Neither is especially tall, the larger of the pair barely reaching 0.8 metres above the ground, yet their placement feels deliberate: each stone's long axis mirrors the direction of the alignment itself, a detail that suggests careful, considered arrangement rather than accident. Much of what might once have been visible around them has since been swallowed by peat, which makes it difficult to know what else, if anything, originally accompanied the pair.
Paired standing stones of this kind are found across Ireland and are generally understood to be prehistoric in origin, though pinning down a precise date or purpose for any individual example is rarely straightforward. These two sit on raised ground with the Ballydonnell Brook running to the west, and the broader landscape provides a sense of their setting: Sorrell Hill lies to the west, Seefin to the north, and Mullaghcleevaun, one of the higher peaks in the Wicklow range, rises to the south.
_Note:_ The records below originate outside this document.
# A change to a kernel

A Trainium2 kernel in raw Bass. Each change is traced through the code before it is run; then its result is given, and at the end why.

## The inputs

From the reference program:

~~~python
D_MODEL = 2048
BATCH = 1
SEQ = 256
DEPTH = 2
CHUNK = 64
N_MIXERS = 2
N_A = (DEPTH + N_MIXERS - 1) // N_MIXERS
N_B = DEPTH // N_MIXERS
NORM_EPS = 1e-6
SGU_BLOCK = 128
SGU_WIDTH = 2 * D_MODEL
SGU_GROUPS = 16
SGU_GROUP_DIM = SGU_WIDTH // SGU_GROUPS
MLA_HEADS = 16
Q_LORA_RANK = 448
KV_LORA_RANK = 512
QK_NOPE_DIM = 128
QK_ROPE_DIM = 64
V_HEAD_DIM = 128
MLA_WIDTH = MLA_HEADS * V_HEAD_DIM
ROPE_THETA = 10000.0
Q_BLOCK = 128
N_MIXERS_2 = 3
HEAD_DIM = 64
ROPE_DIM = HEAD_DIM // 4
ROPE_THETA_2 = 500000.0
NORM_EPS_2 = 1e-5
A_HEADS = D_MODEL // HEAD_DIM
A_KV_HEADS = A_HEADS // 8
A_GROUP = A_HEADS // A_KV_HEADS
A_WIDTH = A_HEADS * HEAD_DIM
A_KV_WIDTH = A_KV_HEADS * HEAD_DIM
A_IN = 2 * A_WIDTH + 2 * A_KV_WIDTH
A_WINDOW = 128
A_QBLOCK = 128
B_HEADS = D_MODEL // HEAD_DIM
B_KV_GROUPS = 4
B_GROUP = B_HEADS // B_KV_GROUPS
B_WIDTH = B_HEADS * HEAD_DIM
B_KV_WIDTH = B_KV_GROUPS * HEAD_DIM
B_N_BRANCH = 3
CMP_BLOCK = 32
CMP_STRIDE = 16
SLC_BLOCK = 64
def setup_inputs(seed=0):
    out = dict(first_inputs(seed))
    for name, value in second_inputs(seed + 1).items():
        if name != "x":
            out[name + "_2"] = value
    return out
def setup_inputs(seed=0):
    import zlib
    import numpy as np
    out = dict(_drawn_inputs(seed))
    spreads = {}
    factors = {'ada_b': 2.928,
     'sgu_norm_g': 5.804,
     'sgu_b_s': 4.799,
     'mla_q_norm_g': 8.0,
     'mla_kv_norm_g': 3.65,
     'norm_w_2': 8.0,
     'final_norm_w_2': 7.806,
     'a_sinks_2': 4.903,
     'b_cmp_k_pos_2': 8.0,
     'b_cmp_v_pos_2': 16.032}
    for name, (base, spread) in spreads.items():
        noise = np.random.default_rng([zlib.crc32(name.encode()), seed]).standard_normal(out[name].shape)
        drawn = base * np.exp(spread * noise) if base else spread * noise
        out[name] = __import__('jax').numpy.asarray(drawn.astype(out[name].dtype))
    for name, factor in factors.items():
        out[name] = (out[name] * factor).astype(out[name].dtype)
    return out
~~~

Whether the alignment was intended to correspond with any of those landmarks, or with an astronomical event, is unknown. What the location does offer is a commanding position in open mountain bogland, the kind of elevated, exposed spot that seems to recur in the placing of such monuments throughout the Irish uplands.
The stones themselves are modest in scale, and both are largely what the peat has left them. The northern stone is slightly oblong in cross-section; its southern companion, about thirty centimetres shorter, is more rectangular. That the pair have survived at all, given how thoroughly the surrounding ground has been colonised by bog, is perhaps the most quietly remarkable thing about them.